> What you will do: Write out, word for word, the part of the listing below that opens with the line containing "- One transpose" and closes with the line containing "- In the last", keeping both of those lines and adding no others.

> Provided data:
+++

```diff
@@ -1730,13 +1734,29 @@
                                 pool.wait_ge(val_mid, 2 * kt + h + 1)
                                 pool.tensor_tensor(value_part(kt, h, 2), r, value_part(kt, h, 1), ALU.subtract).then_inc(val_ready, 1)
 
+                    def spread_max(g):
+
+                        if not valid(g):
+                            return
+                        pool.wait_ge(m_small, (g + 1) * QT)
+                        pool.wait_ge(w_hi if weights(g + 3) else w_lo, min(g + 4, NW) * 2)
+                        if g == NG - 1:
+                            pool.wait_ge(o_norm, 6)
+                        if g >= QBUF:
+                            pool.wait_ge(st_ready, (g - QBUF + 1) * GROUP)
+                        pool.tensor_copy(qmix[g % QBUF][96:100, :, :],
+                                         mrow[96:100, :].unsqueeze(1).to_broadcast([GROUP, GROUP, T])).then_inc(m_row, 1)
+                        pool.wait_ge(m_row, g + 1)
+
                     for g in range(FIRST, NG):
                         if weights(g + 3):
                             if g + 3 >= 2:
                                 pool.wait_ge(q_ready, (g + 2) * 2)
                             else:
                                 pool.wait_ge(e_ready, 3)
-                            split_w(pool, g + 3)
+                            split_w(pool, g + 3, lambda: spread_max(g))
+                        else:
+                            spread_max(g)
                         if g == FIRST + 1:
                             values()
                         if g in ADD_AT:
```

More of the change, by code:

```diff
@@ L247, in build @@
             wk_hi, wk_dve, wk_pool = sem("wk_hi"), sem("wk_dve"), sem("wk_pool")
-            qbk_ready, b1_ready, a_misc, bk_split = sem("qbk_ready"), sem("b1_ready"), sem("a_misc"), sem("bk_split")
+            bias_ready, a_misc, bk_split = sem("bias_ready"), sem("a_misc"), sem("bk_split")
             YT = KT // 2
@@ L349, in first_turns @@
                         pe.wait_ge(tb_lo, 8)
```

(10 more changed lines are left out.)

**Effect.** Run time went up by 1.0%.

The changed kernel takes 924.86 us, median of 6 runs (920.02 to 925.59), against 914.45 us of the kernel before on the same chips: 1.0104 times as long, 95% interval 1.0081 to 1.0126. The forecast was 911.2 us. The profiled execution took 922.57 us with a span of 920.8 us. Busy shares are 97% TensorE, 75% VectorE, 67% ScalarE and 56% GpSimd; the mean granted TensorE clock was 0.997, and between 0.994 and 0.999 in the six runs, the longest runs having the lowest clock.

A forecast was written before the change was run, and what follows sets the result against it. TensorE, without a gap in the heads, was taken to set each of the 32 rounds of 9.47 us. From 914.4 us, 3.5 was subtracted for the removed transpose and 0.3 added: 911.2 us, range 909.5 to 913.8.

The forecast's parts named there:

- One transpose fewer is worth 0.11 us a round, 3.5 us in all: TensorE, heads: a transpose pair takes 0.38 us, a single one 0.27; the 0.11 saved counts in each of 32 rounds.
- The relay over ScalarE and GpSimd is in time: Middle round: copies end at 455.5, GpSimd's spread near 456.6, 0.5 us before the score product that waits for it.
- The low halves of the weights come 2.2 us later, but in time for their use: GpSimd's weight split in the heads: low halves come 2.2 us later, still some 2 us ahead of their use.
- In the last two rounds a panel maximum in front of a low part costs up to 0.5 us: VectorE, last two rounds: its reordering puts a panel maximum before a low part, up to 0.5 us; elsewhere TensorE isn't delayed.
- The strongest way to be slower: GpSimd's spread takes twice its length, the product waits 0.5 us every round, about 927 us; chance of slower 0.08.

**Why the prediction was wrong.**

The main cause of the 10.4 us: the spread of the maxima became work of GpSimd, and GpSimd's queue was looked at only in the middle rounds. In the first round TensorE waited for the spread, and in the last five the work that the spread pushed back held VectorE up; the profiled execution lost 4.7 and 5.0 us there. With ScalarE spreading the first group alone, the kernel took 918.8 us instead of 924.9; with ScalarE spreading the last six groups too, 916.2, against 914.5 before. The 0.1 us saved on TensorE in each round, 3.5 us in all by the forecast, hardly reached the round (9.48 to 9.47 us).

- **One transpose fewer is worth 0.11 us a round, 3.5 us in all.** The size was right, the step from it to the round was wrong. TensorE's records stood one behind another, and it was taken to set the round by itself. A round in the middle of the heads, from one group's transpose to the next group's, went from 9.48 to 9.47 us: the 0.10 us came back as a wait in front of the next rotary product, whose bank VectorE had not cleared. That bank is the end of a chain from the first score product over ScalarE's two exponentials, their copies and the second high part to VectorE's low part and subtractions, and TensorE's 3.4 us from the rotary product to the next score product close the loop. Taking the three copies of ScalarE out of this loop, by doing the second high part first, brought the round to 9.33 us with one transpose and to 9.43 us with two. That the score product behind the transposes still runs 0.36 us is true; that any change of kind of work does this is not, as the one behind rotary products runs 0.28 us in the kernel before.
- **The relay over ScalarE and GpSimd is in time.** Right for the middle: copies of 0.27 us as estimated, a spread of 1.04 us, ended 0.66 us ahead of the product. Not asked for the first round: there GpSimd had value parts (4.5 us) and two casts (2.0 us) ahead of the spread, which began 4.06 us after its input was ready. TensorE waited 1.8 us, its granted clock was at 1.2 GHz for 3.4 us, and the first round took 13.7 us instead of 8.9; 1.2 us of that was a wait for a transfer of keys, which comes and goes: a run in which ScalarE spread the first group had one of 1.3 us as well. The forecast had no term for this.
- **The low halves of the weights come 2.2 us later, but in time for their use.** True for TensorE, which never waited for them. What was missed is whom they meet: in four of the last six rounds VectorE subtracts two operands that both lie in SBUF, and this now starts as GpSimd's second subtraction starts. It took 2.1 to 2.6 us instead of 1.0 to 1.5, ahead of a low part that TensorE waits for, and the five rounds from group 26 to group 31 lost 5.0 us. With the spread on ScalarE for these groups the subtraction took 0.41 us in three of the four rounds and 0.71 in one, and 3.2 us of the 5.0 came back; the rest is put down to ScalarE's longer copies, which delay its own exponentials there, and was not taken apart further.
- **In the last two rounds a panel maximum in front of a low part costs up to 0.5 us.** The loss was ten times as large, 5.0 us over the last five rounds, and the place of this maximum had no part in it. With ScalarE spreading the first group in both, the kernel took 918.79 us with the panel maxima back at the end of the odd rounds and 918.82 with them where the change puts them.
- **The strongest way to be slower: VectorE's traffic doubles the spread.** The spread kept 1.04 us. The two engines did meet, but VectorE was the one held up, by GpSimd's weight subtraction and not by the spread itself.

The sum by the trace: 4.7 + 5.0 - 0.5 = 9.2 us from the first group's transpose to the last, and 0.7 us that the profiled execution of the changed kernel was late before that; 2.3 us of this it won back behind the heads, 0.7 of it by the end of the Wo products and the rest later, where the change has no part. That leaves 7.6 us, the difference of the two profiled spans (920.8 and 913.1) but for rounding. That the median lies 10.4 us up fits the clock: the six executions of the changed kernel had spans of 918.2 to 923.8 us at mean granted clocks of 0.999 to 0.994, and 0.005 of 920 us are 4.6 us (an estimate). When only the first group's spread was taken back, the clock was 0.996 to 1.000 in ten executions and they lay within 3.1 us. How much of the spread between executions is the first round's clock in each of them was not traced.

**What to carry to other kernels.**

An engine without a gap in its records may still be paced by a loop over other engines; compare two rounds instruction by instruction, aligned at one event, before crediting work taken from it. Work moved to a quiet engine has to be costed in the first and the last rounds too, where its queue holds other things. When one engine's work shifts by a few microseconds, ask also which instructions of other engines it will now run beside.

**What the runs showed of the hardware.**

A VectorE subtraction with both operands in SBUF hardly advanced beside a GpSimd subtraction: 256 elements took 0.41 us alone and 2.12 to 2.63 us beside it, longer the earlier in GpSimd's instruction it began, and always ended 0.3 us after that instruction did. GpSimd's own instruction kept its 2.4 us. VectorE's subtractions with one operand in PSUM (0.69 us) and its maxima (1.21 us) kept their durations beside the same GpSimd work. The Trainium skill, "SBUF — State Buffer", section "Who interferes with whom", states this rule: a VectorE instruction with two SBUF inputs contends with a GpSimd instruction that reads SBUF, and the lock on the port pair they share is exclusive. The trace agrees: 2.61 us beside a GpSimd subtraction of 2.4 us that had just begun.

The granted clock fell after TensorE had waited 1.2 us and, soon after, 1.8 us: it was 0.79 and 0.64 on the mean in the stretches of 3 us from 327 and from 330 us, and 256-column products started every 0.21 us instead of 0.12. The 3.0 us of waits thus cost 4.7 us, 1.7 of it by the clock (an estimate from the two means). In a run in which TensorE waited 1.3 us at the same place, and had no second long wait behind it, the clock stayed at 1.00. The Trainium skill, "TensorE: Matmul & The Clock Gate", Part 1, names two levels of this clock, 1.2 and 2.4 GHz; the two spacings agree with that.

+++

> Task response:
- One transpose fewer is worth 0.11 us a round, 3.5 us in all: TensorE, heads: a transpose pair takes 0.38 us, a single one 0.27; the 0.11 saved counts in each of 32 rounds.
- The relay over ScalarE and GpSimd is in time: Middle round: copies end at 455.5, GpSimd's spread near 456.6, 0.5 us before the score product that waits for it.
- The low halves of the weights come 2.2 us later, but in time for their use: GpSimd's weight split in the heads: low halves come 2.2 us later, still some 2 us ahead of their use.
- In the last two rounds a panel maximum in front of a low part costs up to 0.5 us: VectorE, last two rounds: its reordering puts a panel maximum before a low part, up to 0.5 us; elsewhere TensorE isn't delayed.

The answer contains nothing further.